Brief: Could you reproduce, from the records below, everything from the line with "- The late step" down to the line with "- an extra jump: Rival: one", keeping both of those lines and changing nothing?

Exercise material:
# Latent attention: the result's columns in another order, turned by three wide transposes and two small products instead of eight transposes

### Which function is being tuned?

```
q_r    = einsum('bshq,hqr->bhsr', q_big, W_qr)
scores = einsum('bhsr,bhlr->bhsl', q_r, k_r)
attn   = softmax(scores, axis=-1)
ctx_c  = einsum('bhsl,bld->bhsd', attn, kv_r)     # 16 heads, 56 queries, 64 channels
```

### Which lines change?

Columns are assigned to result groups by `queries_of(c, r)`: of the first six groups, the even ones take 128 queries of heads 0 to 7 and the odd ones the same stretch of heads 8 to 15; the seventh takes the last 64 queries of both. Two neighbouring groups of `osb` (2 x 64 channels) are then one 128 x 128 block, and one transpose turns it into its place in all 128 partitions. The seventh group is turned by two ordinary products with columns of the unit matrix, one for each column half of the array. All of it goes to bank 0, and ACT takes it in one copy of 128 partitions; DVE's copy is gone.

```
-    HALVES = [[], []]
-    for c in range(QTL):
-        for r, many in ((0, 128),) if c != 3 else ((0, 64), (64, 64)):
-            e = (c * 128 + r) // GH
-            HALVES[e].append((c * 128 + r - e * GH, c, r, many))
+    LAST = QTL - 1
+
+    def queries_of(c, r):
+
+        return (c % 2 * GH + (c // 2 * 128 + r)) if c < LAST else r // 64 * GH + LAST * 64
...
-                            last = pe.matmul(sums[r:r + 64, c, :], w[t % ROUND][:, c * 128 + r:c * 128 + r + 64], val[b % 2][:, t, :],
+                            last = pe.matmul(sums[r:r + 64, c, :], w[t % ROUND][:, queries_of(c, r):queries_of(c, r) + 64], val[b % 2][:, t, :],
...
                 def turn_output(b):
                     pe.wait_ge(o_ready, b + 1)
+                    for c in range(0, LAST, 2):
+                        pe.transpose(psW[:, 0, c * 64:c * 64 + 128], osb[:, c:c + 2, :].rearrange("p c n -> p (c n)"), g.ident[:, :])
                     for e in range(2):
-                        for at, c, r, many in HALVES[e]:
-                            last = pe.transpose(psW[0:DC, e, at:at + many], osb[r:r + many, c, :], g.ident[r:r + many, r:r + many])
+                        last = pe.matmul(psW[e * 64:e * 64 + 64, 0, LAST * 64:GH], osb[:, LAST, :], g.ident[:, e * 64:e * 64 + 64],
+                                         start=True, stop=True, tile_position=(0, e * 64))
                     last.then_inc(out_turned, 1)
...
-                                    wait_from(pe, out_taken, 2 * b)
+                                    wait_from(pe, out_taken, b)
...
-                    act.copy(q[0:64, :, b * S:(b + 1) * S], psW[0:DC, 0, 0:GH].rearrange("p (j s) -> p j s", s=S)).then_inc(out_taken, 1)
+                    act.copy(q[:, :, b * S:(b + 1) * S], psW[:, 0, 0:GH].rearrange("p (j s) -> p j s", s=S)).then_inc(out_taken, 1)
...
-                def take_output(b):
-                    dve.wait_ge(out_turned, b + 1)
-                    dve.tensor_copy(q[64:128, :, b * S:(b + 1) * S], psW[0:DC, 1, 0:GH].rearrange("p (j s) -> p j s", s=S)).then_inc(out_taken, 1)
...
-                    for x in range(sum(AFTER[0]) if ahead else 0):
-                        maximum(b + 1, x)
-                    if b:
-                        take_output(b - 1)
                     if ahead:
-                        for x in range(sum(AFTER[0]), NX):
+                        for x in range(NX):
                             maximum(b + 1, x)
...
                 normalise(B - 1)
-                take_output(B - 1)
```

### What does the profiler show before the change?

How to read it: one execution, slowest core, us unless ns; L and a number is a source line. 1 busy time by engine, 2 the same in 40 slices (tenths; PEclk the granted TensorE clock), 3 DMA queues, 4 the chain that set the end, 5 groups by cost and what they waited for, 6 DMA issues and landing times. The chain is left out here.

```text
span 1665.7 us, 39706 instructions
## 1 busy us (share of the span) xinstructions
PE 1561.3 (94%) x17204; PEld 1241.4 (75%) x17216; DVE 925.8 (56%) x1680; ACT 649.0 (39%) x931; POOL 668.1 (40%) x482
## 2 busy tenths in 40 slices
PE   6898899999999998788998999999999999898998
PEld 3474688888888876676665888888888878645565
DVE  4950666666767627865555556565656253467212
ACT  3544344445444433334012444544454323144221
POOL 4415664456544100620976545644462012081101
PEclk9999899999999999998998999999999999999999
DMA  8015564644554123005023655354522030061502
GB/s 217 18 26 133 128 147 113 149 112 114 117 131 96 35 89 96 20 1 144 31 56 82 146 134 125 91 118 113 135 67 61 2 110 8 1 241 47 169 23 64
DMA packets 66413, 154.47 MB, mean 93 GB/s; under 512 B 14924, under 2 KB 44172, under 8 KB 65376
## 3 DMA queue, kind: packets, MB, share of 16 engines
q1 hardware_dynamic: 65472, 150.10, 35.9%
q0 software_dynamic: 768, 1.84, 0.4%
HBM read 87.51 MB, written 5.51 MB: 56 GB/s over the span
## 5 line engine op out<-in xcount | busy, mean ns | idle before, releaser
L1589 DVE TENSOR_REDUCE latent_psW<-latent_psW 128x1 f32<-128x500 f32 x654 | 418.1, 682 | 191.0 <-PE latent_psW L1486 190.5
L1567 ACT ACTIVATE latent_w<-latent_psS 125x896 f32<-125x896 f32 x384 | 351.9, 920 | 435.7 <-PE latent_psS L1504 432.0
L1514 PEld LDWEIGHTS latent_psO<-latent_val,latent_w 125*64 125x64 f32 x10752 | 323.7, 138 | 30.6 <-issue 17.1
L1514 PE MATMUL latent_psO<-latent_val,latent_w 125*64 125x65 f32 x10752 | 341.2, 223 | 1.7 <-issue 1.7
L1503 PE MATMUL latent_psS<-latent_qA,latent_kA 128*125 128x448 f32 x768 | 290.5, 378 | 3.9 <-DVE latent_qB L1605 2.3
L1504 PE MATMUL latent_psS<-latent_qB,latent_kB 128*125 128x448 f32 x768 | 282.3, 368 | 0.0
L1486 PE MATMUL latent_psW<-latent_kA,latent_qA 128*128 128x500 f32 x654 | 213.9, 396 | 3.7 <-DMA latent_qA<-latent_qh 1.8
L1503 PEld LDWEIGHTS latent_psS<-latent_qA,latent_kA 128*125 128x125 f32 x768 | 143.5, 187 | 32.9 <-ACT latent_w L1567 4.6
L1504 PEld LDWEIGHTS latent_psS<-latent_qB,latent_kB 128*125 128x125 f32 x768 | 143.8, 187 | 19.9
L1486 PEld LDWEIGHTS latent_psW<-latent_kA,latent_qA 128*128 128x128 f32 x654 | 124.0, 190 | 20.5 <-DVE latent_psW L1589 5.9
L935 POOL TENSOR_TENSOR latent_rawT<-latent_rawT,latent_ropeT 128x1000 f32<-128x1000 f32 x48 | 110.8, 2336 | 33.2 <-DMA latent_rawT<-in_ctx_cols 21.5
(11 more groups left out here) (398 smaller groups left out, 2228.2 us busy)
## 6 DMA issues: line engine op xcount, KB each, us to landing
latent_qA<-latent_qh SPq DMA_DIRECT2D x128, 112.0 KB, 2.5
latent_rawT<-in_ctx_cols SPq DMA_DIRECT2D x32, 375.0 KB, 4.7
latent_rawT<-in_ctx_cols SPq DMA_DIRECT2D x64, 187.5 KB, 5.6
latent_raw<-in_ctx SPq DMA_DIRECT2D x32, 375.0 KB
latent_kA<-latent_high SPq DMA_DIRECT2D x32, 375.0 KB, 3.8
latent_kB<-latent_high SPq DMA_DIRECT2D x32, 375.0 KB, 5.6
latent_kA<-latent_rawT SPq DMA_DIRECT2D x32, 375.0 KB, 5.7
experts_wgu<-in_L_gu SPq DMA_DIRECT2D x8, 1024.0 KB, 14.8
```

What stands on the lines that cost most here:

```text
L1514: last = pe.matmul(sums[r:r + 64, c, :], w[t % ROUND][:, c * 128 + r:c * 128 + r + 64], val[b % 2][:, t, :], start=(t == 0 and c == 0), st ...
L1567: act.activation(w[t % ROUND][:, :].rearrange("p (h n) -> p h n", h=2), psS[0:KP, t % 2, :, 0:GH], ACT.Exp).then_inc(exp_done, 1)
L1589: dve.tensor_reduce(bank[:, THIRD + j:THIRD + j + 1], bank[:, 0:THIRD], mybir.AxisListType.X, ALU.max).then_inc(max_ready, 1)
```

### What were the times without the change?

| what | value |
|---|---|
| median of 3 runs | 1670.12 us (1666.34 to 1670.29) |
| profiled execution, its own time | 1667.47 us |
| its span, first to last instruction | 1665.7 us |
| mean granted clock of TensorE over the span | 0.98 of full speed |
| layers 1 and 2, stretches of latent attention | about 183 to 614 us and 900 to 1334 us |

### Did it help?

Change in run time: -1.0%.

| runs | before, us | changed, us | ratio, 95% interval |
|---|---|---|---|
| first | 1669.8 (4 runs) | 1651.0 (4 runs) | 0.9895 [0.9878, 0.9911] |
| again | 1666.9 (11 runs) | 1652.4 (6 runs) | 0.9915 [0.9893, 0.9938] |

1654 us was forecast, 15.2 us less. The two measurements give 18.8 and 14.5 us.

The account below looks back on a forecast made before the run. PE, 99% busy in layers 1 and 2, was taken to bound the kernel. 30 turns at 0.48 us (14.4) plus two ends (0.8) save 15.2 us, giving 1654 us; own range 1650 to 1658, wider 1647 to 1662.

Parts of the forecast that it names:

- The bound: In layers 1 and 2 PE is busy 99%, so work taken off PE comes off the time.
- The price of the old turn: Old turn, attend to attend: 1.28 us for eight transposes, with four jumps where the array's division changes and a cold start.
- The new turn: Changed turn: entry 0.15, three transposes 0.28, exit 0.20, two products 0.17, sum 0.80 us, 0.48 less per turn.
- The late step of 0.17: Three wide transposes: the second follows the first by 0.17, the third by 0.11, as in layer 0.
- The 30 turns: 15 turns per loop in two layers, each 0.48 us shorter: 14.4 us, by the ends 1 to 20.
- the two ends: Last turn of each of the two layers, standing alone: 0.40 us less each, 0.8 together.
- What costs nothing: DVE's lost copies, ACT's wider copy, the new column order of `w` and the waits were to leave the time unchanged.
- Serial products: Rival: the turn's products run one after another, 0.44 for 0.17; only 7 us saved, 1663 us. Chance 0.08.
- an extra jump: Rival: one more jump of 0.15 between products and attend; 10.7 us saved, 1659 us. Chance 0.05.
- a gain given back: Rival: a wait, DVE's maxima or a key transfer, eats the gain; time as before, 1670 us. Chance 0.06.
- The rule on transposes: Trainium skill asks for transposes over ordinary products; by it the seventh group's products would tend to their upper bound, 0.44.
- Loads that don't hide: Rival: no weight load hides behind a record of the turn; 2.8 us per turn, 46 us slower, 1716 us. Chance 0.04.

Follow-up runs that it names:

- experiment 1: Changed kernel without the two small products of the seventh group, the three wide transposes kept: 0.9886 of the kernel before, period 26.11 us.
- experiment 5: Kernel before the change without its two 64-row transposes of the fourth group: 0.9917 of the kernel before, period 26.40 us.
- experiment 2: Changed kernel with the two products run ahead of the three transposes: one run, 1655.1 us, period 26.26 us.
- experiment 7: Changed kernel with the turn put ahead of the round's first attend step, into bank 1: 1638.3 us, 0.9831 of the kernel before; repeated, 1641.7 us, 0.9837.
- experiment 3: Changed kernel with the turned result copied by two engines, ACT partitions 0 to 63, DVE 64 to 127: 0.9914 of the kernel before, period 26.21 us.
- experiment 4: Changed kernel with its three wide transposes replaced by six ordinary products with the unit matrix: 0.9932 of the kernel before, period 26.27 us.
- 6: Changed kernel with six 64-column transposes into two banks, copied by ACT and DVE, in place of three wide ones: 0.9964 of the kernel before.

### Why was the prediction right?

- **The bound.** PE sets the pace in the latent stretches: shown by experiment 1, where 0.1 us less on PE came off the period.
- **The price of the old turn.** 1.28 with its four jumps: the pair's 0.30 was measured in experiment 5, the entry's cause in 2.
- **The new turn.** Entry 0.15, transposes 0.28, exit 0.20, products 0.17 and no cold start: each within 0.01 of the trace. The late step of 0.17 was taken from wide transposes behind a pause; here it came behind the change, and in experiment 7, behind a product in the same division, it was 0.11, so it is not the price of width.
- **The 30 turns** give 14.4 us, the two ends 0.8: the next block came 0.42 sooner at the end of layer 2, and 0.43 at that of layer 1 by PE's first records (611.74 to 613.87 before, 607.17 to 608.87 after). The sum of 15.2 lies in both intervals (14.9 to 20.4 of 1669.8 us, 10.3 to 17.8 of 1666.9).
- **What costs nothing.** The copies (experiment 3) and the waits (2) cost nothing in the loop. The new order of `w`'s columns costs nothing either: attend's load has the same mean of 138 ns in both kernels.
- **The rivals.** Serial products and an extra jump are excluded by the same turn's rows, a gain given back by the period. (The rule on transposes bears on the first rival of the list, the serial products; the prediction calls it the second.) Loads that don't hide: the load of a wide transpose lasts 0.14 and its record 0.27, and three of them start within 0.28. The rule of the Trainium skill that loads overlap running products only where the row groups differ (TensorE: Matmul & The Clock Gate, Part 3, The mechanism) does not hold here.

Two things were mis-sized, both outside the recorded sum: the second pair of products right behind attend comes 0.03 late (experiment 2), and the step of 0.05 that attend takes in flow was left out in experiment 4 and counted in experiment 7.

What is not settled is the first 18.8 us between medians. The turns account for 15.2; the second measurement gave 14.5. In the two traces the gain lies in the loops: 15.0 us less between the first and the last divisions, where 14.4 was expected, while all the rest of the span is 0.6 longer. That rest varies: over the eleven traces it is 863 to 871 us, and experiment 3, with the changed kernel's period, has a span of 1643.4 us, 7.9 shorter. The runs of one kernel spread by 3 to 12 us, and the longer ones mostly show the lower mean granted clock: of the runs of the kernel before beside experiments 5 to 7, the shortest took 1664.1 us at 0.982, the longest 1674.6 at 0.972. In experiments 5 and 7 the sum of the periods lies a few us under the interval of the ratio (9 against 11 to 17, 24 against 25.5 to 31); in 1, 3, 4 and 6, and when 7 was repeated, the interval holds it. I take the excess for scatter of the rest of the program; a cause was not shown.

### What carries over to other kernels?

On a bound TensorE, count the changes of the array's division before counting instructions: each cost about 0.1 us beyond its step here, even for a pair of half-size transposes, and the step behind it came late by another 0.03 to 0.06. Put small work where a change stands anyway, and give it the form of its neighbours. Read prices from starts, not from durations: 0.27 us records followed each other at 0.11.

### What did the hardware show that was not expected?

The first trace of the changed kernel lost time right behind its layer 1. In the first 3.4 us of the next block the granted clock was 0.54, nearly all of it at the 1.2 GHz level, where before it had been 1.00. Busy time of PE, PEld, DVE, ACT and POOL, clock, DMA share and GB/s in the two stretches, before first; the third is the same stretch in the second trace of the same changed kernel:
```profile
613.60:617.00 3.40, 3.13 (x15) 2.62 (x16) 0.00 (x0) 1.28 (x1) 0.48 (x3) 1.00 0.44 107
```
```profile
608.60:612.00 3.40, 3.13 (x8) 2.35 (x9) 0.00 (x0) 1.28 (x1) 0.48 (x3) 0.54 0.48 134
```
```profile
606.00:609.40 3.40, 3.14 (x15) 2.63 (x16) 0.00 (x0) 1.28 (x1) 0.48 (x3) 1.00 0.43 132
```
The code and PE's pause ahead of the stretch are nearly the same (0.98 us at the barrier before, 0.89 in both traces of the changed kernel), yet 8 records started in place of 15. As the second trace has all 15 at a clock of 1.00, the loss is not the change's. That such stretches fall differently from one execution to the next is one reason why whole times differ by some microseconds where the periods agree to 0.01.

Response area:
- The late step of 0.17: Three wide transposes: the second follows the first by 0.17, the third by 0.11, as in layer 0.
- The 30 turns: 15 turns per loop in two layers, each 0.48 us shorter: 14.4 us, by the ends 1 to 20.
- the two ends: Last turn of each of the two layers, standing alone: 0.40 us less each, 0.8 together.
- What costs nothing: DVE's lost copies, ACT's wider copy, the new column order of `w` and the waits were to leave the time unchanged.
- Serial products: Rival: the turn's products run one after another, 0.44 for 0.17; only 7 us saved, 1663 us. Chance 0.08.
- an extra jump: Rival: one more jump of 0.15 between products and attend; 10.7 us saved, 1659 us. Chance 0.05.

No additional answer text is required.